TASK DIRECTIONS:
Each line of the listing below containing the word "xposed" should be returned.

EXERCISE DATA:
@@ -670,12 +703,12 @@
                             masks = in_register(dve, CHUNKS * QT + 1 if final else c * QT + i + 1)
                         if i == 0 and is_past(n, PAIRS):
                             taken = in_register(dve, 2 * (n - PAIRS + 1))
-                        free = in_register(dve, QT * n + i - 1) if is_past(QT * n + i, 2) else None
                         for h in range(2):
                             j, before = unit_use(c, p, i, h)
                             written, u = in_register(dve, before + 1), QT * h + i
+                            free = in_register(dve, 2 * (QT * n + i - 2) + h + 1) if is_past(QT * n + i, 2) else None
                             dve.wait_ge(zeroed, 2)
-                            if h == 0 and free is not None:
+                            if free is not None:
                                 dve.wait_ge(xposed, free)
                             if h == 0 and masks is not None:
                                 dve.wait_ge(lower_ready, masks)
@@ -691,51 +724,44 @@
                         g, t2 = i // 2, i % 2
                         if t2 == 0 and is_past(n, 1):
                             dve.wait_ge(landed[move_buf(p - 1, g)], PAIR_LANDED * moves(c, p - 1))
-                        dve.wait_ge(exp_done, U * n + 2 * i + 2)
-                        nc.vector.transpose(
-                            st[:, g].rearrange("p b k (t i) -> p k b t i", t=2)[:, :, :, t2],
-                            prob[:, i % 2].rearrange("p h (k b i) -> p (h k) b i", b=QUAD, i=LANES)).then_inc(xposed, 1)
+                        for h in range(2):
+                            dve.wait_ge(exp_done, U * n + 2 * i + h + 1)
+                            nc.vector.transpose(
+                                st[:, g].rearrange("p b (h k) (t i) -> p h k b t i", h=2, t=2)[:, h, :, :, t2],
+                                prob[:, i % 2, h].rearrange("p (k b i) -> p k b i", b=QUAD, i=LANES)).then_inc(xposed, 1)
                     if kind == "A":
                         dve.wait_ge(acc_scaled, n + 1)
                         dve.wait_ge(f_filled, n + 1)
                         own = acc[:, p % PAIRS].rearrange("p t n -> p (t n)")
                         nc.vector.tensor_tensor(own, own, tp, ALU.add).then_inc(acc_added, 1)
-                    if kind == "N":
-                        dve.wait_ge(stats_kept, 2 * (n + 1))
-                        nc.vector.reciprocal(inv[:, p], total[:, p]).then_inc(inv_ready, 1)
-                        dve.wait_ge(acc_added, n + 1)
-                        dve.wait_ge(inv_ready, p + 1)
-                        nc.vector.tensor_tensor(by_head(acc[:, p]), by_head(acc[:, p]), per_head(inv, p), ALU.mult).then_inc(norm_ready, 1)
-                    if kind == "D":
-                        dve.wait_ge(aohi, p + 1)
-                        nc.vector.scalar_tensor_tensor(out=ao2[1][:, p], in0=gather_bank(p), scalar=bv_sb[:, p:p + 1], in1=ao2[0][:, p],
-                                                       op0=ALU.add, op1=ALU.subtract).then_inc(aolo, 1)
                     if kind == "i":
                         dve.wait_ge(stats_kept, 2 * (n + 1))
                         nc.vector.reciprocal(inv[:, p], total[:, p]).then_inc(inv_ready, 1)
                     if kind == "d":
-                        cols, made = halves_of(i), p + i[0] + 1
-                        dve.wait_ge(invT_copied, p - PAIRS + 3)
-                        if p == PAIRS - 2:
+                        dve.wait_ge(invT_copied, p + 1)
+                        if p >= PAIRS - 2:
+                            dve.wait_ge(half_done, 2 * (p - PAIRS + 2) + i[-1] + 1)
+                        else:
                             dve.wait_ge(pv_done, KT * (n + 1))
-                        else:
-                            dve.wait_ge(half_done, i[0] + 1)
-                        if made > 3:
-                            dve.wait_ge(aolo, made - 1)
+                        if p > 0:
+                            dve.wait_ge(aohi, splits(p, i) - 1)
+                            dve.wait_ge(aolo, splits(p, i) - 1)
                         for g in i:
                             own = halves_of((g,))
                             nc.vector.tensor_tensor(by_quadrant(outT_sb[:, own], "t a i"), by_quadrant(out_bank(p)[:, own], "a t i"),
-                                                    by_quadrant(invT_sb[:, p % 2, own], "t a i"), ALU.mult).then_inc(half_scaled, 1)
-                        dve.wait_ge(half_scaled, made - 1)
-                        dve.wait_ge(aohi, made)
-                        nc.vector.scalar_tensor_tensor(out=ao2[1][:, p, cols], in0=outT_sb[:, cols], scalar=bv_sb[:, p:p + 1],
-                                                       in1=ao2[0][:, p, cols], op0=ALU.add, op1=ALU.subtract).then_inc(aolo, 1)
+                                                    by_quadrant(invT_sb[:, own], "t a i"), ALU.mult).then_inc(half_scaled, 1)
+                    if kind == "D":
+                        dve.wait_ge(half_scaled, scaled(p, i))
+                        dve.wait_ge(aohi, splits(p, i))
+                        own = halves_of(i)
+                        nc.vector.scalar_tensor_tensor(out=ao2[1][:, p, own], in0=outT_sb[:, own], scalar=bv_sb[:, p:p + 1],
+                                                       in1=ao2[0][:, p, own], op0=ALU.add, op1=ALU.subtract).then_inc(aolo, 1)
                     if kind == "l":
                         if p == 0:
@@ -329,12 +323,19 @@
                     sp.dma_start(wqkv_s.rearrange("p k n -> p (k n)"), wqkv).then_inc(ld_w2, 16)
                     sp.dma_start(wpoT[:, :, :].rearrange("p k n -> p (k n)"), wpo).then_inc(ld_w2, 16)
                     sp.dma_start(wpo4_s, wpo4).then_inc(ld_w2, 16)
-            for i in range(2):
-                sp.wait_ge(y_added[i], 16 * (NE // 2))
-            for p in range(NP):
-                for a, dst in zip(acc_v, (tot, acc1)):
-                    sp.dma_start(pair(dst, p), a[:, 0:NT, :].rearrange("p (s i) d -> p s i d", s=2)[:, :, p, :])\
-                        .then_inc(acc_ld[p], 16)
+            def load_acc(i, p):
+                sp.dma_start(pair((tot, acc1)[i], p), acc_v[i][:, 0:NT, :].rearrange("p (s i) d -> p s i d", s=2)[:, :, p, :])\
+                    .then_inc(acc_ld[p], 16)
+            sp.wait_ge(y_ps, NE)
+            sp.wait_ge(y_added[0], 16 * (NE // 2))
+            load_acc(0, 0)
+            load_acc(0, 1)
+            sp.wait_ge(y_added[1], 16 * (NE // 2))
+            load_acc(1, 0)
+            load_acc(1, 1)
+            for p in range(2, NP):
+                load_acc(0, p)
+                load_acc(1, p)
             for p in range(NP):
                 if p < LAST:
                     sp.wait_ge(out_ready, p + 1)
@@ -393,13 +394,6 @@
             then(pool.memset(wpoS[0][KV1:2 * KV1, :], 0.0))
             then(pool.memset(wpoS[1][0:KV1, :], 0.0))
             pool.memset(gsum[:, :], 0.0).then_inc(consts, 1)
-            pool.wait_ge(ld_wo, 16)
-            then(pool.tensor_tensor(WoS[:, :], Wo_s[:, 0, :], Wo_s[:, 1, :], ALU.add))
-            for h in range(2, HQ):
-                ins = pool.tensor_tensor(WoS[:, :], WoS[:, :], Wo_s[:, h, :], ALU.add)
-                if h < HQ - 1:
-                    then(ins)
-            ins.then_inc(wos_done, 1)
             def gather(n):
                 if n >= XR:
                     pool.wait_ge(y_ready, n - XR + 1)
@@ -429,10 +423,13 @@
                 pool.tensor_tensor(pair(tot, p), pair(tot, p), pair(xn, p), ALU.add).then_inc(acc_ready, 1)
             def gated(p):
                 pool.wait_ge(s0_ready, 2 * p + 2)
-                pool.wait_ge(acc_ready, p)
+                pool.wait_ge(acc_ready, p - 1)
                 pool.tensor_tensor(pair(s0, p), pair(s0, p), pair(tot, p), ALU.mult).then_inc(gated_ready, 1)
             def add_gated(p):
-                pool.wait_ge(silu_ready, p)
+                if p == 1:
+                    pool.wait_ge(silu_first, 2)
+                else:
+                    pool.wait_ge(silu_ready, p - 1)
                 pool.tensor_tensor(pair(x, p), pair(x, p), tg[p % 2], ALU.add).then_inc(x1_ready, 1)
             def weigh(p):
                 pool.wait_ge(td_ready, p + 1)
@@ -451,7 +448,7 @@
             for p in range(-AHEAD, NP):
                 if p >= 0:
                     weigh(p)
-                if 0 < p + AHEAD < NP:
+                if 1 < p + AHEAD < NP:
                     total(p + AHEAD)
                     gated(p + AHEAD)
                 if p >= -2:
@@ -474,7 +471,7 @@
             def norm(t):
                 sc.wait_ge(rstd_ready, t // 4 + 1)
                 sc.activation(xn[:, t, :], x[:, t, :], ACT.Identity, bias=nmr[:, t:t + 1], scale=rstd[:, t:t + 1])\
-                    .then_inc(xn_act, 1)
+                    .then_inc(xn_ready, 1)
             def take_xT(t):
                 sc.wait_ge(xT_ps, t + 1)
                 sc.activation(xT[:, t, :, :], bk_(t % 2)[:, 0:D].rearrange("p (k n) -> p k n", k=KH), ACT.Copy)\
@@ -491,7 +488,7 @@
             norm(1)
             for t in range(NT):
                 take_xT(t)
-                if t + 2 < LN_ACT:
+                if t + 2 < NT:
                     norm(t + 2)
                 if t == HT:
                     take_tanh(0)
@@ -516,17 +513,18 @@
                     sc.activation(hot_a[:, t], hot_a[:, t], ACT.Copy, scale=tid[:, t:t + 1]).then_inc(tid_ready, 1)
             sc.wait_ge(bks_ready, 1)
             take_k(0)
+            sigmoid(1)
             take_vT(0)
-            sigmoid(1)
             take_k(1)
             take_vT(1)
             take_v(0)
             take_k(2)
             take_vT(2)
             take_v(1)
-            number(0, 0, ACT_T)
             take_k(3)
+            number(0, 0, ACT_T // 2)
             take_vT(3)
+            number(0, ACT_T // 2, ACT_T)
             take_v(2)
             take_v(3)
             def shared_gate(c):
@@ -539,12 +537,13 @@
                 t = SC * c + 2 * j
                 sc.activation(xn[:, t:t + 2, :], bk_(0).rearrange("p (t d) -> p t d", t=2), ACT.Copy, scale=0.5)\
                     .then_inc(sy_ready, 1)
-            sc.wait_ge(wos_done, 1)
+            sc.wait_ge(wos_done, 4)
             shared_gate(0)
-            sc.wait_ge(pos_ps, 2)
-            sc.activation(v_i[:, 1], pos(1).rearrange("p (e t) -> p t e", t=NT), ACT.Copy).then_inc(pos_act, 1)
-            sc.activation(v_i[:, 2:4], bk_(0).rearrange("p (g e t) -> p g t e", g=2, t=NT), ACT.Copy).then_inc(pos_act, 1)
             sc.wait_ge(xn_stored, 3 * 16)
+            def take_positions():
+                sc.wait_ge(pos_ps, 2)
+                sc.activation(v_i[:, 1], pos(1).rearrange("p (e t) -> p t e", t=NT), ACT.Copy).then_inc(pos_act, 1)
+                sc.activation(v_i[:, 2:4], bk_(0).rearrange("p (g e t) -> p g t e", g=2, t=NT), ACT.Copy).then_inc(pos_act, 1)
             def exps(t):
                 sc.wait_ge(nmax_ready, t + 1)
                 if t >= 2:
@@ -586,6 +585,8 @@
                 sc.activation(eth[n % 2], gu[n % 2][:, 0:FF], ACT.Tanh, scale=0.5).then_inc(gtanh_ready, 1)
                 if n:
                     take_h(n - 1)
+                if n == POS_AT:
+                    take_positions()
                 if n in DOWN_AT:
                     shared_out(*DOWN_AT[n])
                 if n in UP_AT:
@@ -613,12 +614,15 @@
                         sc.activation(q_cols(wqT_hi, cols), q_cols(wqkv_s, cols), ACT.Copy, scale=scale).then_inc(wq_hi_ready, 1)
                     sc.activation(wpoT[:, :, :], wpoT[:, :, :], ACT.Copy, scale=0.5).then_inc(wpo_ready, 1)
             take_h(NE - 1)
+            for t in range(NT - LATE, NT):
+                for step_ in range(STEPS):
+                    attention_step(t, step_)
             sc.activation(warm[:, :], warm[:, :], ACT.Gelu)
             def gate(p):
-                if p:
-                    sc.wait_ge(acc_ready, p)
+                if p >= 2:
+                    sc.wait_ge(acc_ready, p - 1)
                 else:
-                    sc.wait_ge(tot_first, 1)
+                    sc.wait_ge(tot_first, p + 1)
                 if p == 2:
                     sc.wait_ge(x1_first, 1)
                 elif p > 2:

TASK OUTPUT:
                                 dve.wait_ge(xposed, free)
-                            prob[:, i % 2].rearrange("p h (k b i) -> p (h k) b i", b=QUAD, i=LANES)).then_inc(xposed, 1)
+                                prob[:, i % 2, h].rearrange("p (k b i) -> p k b i", b=QUAD, i=LANES)).then_inc(xposed, 1)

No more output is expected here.